決勝では、リオパラリンピック金メダルのオーストラリアに競り勝った 【写真は共同】

「オージー! オージー!」

 決勝の舞台はオーストラリアコールに沸いていた。完全アウェー。現地時間16時に始まった試合は、バットの激しいプレッシャーにより、オーストラリア優位の展開で試合が進んだ。オアーHCは流れを変えようと早い段階で動いた。

 守備力や持ち点(※編集部注)で、チームの攻撃に貢献する女性プレーヤー倉橋香衣、(障がいの重さが中程度の)ミッドポインターでバイスキャプテンの羽賀理之を投入。エース池崎を休ませながらも、それぞれが懸命に車いすを漕いでオーストラリアに立ち向かっていく。第2ピリオド、前日の準決勝でイギリスと接戦を演じたオーストラリア選手たちに疲れが見え始める。コート上で最も障がいの重い倉橋が、最も状態のいいバットに車いすごとタックルし、相手のミスを誘うプレーで日本が応戦。破壊力のあるオーストラリアの最強ラインナップ(選手の組み合わせ)をベンチに下げさせ、逆に日本は池崎、池、島川という3人のハイポインターをローテーションさせてコートに送る。それによって、スピードを落とさず、速いトランジションを生かした自分たちの持ち味を発揮し続け、日本はリードを奪い返した。
 ディフェンスでも、パワーのあるローポインター(障がいが重い、持ち点が低い選手)乗松聖矢が気迫の走りで相手選手の体力を削っていき、またキャプテンの池は、誰かがボールを奪われても奪い返すプレーで“あきらめない姿勢”をチームに示し続けた。

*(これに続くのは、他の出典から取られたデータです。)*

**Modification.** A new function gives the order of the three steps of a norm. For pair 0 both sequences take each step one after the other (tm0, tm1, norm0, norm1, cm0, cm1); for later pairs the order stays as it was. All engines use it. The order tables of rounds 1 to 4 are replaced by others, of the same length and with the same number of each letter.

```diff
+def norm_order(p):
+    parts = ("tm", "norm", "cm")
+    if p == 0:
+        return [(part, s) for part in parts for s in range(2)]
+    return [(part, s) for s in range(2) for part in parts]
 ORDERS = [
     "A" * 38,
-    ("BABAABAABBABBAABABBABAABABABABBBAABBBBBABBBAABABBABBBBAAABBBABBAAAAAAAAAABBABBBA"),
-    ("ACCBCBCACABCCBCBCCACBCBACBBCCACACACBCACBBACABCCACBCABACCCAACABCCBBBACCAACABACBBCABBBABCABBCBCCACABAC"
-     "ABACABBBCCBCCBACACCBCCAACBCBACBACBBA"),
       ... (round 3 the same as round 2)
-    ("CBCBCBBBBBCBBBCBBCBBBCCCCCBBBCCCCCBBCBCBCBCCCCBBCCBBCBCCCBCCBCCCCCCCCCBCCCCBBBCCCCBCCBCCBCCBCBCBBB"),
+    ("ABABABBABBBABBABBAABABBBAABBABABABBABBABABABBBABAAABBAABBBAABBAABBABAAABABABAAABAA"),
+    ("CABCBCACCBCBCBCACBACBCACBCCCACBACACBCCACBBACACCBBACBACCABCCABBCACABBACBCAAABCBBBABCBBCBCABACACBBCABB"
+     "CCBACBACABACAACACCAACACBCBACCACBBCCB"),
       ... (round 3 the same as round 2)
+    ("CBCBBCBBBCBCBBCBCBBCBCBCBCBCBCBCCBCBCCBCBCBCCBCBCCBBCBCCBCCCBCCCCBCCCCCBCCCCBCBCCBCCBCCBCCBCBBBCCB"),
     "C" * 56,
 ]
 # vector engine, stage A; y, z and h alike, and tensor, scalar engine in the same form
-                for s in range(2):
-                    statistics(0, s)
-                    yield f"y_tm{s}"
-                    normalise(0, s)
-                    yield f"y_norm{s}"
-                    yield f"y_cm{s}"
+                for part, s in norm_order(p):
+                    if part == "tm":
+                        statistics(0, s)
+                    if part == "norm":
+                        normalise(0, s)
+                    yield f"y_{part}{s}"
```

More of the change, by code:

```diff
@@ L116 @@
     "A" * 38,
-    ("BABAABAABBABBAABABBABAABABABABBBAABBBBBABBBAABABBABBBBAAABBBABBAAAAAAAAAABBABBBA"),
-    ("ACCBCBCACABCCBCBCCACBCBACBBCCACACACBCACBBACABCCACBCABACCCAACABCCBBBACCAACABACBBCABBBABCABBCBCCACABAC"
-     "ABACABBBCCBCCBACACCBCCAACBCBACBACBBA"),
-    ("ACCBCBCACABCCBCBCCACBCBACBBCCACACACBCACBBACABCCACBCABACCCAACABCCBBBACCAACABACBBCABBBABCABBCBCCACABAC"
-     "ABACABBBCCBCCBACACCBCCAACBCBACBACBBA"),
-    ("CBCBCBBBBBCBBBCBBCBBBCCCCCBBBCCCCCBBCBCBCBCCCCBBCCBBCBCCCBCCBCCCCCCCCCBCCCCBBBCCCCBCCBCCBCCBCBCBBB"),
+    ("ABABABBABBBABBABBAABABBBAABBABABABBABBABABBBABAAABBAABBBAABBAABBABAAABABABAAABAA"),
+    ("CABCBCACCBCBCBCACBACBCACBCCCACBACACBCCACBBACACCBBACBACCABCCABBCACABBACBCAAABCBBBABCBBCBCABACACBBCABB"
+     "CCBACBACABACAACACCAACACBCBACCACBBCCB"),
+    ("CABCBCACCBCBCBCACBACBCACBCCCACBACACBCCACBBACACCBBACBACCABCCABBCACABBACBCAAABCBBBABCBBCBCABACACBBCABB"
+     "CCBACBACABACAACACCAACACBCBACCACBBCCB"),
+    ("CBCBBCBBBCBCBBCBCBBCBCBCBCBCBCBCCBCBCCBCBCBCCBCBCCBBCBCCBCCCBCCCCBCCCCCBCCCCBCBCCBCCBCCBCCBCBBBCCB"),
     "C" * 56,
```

 しかし、王者も黙ってはいない。日本1点リードで迎えた最終ピリオド、ホームの声援を受けて力を振り絞り、スチールを奪って流れを変え、試合をひっくり返したのだ。だが、銅メダルを手にしたリオ以降、さらなる高みに上るためにラインナップの充実を図ってきた日本には強力なラインが複数あり、オーストラリアにはそれが不足していた。再び牙をむいた日本は総合力でオーストラリアに勝り62−61で勝利。史上初の世界一に輝くという、歓喜の瞬間が訪れた。

※編集部注:ウィルチェアーラグビーは、障害の程度によって選手に持ち点があり、コート上の4人の持ち点の合計が8.0点以内になるようにしなければならない。倉橋の持ち点は障がいが重い選手の0.5点。さらに女性選手が加わると、チーム全体の持ち点の合計が8.5点以内まで可能となる。そのため、倉橋がメンバーに入ることで、得点源となる障がいが軽く持ち点が高い選手を、メンバーに入れやすくなる。

オアーHC「すべての人たちがあっての成功」

日本代表のケビン・オアーHC。選手たちに自信を植え付けた。写真は2018年5月、ジャパンパラで撮影 【写真:松尾/アフロスポーツ】

「後半勝負に持ち込めれば、自分たちのほうが強いと信じていた。チーム全員でフォローし合って勝つことができた世界一だと思います」

 試合後、池は胸を張って話した。

 この快挙を支えたのは、米国代表やカナダ代表のHCを歴任してきた外国人HCオアー氏のマネジメント力だ。今大会は、これまで出番の少なかった羽賀や倉橋を起用するなどして攻撃のバリエーションを増やし、競技を始めたばかりの高校生・橋本勝也を日本代表に招集するなど、池崎と池を中心とした「池・池ライン」だけではない、日本の伸びしろの深さを世界に披露した。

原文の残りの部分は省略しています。